Your instructions :: Look through the material below. Return exactly the lines from the one with "first) // n, []).append(i)" through the one with "k - PRE + 1)", both included.

BEGIN Given data

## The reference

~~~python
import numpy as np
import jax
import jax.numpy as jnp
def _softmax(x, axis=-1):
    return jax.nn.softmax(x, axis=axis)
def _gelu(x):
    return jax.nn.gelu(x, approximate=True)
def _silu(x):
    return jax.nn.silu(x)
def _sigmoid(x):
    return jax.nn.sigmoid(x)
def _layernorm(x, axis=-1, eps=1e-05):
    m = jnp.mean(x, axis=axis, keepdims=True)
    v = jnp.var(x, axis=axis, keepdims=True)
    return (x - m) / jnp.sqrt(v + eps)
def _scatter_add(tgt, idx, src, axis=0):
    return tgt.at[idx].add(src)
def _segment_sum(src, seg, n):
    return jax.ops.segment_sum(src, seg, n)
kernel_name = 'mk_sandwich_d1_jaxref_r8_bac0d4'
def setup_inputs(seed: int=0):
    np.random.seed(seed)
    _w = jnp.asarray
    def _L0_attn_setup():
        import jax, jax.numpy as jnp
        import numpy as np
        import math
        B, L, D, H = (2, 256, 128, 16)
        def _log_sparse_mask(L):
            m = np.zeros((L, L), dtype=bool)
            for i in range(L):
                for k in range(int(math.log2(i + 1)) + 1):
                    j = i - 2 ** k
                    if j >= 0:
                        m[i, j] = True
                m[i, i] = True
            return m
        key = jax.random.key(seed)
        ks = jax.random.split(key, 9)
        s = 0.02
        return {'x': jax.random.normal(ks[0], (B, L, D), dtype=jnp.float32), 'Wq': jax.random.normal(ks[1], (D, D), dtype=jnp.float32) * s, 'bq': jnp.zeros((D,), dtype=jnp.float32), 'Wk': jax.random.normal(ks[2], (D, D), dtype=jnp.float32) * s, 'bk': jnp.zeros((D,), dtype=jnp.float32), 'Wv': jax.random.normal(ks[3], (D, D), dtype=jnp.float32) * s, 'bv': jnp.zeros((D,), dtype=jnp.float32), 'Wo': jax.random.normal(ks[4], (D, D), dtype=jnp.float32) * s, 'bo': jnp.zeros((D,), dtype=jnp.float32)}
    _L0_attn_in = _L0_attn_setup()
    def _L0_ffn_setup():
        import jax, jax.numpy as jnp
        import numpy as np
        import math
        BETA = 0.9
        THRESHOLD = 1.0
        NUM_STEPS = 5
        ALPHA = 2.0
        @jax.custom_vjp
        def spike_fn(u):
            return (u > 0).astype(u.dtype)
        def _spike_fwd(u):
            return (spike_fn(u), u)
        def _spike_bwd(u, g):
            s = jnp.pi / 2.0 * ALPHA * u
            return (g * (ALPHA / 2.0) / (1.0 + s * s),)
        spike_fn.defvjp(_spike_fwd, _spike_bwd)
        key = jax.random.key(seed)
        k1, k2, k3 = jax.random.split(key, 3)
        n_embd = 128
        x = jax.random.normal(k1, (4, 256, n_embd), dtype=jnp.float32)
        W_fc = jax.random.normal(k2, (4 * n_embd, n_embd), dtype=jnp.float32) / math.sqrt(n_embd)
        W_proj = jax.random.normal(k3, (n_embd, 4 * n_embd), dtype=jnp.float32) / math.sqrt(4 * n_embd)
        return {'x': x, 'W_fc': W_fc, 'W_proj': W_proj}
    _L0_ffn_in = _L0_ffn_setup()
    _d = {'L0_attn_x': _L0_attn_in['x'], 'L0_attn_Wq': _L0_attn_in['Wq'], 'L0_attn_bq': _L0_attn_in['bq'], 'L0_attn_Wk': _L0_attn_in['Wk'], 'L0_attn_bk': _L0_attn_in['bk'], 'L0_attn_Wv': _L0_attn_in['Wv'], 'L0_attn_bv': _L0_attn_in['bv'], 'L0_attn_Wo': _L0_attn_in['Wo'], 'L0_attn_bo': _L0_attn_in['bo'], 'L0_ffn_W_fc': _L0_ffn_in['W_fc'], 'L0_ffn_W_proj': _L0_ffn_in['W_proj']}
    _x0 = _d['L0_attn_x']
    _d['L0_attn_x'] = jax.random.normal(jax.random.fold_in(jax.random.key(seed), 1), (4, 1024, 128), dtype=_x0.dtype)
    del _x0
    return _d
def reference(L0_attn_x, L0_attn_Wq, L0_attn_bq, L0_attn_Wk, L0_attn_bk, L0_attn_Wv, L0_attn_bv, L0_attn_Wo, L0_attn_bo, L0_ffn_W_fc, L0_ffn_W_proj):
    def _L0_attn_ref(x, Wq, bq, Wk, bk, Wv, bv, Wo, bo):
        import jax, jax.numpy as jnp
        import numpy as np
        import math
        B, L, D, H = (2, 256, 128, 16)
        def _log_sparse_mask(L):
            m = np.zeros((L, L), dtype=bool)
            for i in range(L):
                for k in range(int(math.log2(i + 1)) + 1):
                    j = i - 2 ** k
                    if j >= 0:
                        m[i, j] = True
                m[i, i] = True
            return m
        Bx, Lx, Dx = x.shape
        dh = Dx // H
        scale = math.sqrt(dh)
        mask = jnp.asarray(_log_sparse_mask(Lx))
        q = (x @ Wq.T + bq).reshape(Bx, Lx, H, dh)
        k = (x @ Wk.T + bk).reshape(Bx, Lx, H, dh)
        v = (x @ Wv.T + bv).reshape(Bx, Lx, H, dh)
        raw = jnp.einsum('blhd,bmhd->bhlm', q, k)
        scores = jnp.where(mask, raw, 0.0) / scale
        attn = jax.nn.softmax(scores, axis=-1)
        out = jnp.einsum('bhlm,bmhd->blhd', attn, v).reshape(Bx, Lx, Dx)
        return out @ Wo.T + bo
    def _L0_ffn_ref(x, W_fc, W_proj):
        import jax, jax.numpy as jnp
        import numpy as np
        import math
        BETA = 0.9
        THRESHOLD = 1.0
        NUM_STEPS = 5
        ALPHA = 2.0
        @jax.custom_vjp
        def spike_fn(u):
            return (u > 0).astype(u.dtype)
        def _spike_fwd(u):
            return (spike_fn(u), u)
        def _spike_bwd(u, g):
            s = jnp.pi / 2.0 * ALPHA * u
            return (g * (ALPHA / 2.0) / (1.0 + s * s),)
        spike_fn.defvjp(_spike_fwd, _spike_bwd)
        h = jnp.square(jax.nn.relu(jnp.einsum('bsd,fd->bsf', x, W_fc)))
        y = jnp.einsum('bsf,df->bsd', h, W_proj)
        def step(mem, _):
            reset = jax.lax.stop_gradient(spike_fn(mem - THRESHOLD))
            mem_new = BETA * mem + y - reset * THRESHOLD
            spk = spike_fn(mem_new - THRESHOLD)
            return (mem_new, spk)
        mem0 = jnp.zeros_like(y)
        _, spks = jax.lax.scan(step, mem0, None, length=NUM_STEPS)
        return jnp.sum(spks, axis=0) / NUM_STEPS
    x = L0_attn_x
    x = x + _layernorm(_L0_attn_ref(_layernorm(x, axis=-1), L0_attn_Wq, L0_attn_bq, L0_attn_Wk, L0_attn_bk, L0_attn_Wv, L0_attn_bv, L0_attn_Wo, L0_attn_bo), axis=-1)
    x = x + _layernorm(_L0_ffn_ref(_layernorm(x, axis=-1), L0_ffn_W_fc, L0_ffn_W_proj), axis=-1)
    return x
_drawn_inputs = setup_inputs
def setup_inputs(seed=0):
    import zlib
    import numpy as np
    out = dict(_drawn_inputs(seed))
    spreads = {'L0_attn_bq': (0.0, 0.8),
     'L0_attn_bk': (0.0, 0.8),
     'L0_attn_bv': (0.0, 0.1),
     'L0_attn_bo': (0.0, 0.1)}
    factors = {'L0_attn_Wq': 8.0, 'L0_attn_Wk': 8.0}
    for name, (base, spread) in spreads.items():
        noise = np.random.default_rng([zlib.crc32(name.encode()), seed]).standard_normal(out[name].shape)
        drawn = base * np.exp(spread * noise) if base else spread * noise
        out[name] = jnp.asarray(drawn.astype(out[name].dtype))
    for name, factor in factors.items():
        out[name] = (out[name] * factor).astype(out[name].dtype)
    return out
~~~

END Given data
BEGIN Given data

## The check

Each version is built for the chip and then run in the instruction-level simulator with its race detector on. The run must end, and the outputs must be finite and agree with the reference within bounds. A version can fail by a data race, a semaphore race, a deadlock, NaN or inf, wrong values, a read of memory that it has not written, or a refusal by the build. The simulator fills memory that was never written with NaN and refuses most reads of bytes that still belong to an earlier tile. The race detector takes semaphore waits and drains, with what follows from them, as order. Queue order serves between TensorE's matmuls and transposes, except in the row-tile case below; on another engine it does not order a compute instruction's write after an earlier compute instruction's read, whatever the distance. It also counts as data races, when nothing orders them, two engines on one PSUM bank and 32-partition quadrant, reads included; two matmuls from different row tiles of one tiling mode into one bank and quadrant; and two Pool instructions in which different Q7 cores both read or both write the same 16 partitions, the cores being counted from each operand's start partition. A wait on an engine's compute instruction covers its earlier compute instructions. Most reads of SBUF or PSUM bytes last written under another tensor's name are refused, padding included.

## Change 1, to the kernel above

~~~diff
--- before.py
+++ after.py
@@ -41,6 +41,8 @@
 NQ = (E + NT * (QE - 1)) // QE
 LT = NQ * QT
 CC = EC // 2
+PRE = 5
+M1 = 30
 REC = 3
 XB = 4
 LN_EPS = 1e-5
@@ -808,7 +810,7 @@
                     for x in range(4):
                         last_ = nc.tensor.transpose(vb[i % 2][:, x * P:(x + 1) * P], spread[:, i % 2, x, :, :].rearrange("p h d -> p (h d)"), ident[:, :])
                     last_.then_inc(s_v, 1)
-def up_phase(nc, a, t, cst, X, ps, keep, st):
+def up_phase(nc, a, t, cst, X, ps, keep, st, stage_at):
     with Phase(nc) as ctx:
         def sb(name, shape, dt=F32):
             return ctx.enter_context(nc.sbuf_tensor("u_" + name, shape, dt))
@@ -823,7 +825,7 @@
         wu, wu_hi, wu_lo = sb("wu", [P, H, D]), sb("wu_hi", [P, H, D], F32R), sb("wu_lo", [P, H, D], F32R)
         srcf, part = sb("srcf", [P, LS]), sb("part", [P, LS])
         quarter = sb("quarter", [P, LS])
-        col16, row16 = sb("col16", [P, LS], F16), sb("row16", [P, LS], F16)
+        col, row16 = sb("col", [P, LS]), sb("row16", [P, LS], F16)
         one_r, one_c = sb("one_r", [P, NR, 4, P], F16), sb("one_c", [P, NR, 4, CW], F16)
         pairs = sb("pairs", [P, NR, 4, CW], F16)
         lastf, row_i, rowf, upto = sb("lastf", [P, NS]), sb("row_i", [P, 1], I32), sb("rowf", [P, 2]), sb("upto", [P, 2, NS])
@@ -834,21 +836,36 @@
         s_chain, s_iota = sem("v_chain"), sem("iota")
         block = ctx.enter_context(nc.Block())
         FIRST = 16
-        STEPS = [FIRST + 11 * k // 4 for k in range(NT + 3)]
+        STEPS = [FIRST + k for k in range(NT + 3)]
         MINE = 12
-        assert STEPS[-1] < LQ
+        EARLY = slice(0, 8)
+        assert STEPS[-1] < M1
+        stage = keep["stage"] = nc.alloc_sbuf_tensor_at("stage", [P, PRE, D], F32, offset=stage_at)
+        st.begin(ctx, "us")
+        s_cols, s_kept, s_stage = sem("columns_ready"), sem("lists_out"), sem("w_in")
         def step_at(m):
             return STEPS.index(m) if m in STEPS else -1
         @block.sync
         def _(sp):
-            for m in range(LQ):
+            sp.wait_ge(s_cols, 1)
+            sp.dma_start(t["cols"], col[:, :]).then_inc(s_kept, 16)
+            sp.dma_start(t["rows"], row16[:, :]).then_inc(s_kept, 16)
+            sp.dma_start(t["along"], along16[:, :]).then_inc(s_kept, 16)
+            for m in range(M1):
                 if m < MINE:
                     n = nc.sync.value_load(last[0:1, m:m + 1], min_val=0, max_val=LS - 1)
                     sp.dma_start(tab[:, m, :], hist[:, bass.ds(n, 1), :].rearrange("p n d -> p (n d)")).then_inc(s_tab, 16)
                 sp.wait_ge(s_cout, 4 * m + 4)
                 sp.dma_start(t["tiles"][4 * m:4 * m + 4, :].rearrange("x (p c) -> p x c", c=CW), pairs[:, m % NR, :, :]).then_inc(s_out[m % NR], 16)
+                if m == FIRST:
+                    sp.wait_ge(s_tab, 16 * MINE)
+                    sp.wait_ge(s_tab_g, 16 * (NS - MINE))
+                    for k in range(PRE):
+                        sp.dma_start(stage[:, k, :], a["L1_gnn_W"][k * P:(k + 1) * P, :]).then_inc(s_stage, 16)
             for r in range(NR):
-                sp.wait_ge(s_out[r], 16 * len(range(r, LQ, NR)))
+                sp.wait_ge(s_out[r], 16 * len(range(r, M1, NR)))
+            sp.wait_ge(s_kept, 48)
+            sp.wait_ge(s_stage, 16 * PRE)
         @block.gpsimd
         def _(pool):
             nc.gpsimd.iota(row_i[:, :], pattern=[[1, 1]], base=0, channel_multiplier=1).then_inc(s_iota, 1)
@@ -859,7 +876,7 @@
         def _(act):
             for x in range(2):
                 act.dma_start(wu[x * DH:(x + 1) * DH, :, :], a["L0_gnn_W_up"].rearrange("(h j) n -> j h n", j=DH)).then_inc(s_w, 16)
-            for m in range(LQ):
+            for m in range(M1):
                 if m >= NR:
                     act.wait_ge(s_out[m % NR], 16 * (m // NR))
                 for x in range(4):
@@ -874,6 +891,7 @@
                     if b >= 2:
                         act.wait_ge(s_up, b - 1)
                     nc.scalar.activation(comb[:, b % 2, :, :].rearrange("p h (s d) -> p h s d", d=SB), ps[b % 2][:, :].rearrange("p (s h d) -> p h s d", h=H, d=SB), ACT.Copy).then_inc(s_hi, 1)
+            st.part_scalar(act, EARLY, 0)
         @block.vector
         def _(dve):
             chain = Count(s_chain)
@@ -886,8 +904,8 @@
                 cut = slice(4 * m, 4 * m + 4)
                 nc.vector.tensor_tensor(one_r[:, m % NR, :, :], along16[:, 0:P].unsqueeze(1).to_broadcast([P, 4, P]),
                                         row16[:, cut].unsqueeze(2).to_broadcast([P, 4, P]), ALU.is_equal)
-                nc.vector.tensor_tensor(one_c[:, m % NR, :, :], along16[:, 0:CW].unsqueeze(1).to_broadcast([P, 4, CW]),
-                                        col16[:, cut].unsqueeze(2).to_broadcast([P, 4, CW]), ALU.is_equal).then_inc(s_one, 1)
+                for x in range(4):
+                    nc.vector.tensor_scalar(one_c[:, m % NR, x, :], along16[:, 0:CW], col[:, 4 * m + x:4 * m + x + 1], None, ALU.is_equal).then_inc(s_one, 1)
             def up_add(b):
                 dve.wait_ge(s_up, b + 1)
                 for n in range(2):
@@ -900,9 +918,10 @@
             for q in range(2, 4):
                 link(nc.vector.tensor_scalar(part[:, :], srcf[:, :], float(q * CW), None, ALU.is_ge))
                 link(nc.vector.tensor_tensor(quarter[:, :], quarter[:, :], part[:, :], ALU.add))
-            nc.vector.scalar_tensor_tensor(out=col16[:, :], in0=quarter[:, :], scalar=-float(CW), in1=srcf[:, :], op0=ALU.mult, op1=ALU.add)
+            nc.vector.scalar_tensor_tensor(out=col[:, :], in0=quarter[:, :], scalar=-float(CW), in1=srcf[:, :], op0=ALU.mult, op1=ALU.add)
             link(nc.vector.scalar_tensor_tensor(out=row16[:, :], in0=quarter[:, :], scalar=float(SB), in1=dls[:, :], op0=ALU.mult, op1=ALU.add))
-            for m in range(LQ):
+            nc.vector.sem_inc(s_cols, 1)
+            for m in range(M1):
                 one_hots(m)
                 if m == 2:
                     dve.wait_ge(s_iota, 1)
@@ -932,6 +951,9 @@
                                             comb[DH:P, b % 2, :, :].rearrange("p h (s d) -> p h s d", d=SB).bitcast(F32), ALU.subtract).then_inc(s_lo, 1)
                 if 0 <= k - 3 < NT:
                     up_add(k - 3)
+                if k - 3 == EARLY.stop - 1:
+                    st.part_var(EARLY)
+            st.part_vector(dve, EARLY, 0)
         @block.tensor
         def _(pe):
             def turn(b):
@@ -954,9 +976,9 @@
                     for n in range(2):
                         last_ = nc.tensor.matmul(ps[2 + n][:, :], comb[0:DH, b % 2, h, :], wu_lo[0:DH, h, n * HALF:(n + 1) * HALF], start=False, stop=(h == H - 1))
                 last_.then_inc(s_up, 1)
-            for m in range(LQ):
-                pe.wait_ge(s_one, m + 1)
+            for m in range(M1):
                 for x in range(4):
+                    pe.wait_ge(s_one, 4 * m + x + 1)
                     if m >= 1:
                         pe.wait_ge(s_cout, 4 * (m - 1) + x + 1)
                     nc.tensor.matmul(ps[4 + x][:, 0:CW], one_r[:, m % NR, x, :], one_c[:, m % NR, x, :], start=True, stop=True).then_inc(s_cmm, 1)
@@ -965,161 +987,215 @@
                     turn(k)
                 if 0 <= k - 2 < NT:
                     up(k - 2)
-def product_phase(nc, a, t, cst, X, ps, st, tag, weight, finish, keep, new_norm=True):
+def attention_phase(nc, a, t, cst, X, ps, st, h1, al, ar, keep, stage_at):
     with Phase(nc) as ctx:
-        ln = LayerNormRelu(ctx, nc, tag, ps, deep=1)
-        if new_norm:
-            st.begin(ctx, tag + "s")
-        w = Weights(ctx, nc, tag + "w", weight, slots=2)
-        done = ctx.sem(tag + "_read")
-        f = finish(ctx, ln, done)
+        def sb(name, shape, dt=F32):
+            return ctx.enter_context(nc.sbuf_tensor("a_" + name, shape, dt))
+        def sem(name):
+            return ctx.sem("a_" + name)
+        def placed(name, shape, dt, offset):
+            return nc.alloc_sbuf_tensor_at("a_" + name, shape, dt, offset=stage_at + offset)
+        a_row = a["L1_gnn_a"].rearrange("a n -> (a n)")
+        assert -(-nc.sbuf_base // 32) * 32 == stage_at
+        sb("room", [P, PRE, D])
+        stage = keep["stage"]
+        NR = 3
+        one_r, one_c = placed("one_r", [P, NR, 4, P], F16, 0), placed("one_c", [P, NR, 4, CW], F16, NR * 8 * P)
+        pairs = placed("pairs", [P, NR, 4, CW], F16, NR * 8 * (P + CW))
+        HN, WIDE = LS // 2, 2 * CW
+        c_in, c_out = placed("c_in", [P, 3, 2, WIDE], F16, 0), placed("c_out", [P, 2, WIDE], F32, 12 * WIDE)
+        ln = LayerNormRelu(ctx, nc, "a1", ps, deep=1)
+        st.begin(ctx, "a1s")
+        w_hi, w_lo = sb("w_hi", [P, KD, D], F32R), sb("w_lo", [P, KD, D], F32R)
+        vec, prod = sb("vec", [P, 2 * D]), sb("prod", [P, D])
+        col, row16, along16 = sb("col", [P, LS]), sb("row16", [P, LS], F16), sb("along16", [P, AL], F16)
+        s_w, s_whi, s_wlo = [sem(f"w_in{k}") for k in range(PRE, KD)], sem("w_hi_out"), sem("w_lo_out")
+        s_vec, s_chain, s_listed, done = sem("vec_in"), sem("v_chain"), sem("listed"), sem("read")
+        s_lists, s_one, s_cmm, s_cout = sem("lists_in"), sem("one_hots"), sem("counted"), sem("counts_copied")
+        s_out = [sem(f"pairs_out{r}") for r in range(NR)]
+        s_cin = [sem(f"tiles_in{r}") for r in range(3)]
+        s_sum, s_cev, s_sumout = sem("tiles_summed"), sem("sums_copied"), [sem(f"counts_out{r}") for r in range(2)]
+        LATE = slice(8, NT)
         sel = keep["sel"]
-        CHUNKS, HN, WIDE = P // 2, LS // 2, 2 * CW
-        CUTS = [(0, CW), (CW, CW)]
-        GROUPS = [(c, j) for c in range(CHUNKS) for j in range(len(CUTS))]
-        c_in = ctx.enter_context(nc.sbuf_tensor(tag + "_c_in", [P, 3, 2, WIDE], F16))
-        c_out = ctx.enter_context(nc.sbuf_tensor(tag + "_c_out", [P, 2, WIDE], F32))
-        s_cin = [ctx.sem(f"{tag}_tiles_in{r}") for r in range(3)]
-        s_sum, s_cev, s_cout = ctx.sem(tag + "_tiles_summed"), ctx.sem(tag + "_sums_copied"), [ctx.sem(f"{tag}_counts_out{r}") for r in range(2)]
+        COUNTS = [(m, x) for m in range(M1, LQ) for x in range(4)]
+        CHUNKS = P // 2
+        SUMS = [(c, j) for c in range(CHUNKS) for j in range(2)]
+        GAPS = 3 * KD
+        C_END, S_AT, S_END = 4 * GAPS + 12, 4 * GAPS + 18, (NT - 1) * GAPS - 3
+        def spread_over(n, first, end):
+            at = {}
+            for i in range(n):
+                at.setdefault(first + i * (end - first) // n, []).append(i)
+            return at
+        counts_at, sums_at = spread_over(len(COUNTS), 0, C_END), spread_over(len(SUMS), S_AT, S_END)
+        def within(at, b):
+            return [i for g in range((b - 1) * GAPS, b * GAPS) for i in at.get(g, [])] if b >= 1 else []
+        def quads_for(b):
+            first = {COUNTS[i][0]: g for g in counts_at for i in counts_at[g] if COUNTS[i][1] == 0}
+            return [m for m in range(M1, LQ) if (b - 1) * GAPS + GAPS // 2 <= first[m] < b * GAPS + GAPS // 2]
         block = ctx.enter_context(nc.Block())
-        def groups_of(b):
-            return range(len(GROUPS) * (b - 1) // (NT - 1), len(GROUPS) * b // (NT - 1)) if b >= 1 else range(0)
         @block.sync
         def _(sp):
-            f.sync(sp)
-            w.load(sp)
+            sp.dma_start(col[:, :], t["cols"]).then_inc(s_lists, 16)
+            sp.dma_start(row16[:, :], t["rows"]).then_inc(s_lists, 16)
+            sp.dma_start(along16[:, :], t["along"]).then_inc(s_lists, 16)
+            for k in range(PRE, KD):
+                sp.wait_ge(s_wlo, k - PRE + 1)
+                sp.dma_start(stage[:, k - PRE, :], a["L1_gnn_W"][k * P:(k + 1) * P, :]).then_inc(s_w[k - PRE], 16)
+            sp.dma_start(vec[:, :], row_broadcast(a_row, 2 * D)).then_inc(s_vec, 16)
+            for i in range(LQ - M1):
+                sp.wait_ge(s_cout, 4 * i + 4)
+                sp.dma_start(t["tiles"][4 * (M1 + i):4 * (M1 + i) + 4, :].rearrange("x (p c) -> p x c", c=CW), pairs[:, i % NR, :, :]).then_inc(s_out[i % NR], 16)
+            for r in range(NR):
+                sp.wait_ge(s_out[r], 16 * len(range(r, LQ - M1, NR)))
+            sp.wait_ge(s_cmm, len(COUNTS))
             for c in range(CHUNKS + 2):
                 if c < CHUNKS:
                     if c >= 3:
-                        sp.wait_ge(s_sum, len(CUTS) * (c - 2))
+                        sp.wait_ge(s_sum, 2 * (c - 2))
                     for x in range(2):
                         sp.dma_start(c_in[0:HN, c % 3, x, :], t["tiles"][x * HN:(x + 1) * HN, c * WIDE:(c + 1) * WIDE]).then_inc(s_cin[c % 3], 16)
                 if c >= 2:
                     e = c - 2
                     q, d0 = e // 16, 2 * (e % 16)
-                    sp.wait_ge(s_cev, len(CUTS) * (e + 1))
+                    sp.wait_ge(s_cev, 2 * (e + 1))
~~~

END Given data

Task solution ::
+                at.setdefault(first + i * (end - first) // n, []).append(i)
+            return at
+        counts_at, sums_at = spread_over(len(COUNTS), 0, C_END), spread_over(len(SUMS), S_AT, S_END)
+        def within(at, b):
+            return [i for g in range((b - 1) * GAPS, b * GAPS) for i in at.get(g, [])] if b >= 1 else []
+        def quads_for(b):
+            first = {COUNTS[i][0]: g for g in counts_at for i in counts_at[g] if COUNTS[i][1] == 0}
+            return [m for m in range(M1, LQ) if (b - 1) * GAPS + GAPS // 2 <= first[m] < b * GAPS + GAPS // 2]
         block = ctx.enter_context(nc.Block())
-        def groups_of(b):
-            return range(len(GROUPS) * (b - 1) // (NT - 1), len(GROUPS) * b // (NT - 1)) if b >= 1 else range(0)
         @block.sync
         def _(sp):
-            f.sync(sp)
-            w.load(sp)
+            sp.dma_start(col[:, :], t["cols"]).then_inc(s_lists, 16)
+            sp.dma_start(row16[:, :], t["rows"]).then_inc(s_lists, 16)
+            sp.dma_start(along16[:, :], t["along"]).then_inc(s_lists, 16)
+            for k in range(PRE, KD):
+                sp.wait_ge(s_wlo, k - PRE + 1)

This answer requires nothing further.